Data records

──────

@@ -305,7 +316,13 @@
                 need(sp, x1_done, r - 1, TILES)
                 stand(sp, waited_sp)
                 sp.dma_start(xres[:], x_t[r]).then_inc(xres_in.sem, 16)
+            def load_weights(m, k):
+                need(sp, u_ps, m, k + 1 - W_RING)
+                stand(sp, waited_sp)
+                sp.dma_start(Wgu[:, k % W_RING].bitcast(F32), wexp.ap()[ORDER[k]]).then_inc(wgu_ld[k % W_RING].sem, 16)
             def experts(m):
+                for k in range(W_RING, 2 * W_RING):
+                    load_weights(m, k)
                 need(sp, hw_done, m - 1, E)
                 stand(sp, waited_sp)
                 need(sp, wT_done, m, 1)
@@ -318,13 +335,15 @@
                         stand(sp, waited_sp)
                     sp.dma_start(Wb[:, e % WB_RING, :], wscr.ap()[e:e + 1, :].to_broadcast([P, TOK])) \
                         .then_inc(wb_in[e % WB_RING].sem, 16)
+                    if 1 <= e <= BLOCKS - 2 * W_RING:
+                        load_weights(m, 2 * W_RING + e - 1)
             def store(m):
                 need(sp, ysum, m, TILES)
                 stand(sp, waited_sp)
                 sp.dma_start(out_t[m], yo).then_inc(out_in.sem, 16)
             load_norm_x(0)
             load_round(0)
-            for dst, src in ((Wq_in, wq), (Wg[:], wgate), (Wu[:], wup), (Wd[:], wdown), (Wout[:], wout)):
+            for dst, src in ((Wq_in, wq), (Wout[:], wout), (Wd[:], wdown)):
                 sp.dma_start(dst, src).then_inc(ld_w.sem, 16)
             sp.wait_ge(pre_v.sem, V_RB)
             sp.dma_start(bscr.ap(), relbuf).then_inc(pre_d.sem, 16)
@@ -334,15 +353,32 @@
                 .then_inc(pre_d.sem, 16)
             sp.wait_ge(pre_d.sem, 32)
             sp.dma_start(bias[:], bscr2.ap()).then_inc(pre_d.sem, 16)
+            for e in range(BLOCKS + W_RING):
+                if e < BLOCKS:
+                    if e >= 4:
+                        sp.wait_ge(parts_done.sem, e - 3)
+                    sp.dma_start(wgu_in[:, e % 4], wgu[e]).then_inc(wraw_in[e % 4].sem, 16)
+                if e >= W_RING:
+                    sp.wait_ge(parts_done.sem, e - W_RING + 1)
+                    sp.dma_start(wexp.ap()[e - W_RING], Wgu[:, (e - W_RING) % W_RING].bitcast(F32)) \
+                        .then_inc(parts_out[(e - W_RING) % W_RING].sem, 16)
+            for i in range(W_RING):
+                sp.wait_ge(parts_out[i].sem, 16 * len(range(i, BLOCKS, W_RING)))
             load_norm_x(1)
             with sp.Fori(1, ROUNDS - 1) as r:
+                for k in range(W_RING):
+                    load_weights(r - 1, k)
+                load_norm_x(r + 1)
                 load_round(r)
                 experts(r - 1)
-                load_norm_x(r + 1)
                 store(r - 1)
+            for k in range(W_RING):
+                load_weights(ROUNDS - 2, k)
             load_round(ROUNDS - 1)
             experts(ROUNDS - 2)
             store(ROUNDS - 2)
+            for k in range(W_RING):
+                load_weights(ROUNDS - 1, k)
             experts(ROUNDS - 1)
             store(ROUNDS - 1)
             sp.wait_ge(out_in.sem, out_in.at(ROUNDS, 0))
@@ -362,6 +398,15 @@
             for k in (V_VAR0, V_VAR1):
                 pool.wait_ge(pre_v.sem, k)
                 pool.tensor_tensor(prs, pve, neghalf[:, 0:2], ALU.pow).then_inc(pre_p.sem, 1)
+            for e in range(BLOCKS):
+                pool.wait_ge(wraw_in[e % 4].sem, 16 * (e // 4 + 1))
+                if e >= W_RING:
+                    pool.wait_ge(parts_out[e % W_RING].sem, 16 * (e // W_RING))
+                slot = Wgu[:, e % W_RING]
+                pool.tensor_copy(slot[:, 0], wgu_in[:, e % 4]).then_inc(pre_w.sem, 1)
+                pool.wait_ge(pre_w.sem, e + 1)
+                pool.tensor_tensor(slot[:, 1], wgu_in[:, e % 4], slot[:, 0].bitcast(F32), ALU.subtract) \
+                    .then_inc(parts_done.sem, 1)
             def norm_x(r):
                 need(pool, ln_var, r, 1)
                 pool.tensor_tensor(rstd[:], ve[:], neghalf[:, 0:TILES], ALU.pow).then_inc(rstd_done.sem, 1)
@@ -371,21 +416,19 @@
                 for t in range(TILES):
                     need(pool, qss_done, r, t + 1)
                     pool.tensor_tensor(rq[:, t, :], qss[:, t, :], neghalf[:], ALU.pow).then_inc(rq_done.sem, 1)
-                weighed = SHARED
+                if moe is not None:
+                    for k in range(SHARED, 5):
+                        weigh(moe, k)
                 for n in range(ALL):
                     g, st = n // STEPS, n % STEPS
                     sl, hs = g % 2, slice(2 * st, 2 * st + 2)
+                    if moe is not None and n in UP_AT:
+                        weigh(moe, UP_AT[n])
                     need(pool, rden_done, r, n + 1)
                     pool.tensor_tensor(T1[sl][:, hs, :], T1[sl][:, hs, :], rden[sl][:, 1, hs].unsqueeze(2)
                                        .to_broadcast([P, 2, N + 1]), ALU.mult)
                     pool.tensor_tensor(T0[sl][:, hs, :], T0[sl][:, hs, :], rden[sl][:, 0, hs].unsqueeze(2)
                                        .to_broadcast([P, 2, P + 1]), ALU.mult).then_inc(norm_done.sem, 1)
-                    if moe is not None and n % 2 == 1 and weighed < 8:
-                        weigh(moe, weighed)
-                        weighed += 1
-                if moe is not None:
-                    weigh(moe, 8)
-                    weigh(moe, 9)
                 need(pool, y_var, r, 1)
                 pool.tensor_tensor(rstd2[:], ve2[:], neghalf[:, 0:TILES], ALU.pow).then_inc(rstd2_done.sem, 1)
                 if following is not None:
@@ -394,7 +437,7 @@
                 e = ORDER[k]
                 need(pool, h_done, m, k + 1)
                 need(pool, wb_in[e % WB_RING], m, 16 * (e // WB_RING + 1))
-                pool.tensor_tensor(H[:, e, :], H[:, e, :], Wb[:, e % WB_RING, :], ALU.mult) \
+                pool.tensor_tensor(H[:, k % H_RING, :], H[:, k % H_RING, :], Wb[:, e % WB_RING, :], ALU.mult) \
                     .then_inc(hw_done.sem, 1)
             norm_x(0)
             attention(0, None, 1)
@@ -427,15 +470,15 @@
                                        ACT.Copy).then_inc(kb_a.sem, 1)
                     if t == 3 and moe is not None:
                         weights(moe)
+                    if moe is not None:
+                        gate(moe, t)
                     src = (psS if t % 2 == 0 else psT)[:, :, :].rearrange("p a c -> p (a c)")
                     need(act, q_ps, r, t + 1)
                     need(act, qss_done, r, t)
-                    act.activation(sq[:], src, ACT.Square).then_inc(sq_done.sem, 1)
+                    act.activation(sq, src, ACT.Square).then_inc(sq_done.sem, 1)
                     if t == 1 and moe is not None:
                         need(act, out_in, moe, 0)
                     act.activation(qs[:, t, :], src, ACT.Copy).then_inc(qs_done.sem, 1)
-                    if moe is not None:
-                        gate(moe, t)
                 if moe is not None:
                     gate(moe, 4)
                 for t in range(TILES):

──────

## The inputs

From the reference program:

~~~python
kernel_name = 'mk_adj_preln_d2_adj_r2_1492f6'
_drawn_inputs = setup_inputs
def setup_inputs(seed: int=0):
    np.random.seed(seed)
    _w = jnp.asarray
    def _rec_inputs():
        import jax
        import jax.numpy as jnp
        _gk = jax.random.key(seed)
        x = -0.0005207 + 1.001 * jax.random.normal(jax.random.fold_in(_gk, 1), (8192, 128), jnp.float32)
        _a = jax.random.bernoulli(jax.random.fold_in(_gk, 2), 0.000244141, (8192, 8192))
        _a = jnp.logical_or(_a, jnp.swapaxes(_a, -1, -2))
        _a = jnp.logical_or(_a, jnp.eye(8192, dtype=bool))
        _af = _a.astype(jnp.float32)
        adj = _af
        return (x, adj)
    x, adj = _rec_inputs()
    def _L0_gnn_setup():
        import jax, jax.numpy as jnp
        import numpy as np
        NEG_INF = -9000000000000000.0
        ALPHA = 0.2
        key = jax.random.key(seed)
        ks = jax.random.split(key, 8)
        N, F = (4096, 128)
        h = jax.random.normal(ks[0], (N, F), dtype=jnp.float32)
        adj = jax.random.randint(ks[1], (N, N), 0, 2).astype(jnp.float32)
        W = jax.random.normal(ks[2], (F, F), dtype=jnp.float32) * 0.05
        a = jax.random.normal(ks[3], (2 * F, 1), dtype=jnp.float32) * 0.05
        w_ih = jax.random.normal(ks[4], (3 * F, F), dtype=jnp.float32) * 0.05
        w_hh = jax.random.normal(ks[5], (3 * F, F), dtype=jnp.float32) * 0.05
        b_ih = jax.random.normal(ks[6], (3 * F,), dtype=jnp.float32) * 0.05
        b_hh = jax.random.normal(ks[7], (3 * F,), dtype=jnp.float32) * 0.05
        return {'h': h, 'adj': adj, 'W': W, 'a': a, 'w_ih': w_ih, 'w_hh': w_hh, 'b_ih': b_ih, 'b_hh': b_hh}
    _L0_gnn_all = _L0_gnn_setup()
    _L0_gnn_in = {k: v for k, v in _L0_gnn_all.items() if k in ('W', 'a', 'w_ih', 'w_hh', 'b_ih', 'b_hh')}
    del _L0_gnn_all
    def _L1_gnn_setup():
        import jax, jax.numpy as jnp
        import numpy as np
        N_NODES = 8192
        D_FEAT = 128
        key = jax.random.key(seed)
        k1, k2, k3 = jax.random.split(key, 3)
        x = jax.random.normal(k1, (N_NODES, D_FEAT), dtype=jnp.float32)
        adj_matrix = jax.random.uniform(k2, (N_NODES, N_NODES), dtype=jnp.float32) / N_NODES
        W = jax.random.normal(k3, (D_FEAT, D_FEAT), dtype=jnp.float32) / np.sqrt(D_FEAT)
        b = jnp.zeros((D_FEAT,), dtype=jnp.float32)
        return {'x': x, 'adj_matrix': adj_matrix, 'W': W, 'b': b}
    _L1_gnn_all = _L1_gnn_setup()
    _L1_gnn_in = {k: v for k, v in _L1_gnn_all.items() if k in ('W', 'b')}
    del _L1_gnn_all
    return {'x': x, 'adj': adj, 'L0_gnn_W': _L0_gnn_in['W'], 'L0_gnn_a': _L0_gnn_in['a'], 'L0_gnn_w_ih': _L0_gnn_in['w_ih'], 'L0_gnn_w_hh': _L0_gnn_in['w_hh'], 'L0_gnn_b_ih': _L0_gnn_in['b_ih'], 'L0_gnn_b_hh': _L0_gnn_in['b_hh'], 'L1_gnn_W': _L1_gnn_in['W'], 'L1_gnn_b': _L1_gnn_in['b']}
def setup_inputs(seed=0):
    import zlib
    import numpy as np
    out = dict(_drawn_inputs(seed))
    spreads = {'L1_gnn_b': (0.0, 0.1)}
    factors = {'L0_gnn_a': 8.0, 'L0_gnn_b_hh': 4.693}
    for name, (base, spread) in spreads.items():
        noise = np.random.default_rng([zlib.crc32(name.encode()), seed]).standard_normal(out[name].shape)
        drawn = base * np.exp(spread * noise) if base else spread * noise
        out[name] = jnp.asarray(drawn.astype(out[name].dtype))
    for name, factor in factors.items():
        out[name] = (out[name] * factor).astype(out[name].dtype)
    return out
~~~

──────

_Description of the task_: Look through the lines above for "wdown". Say how many have it, and give no other words.

_Exercise result_: 2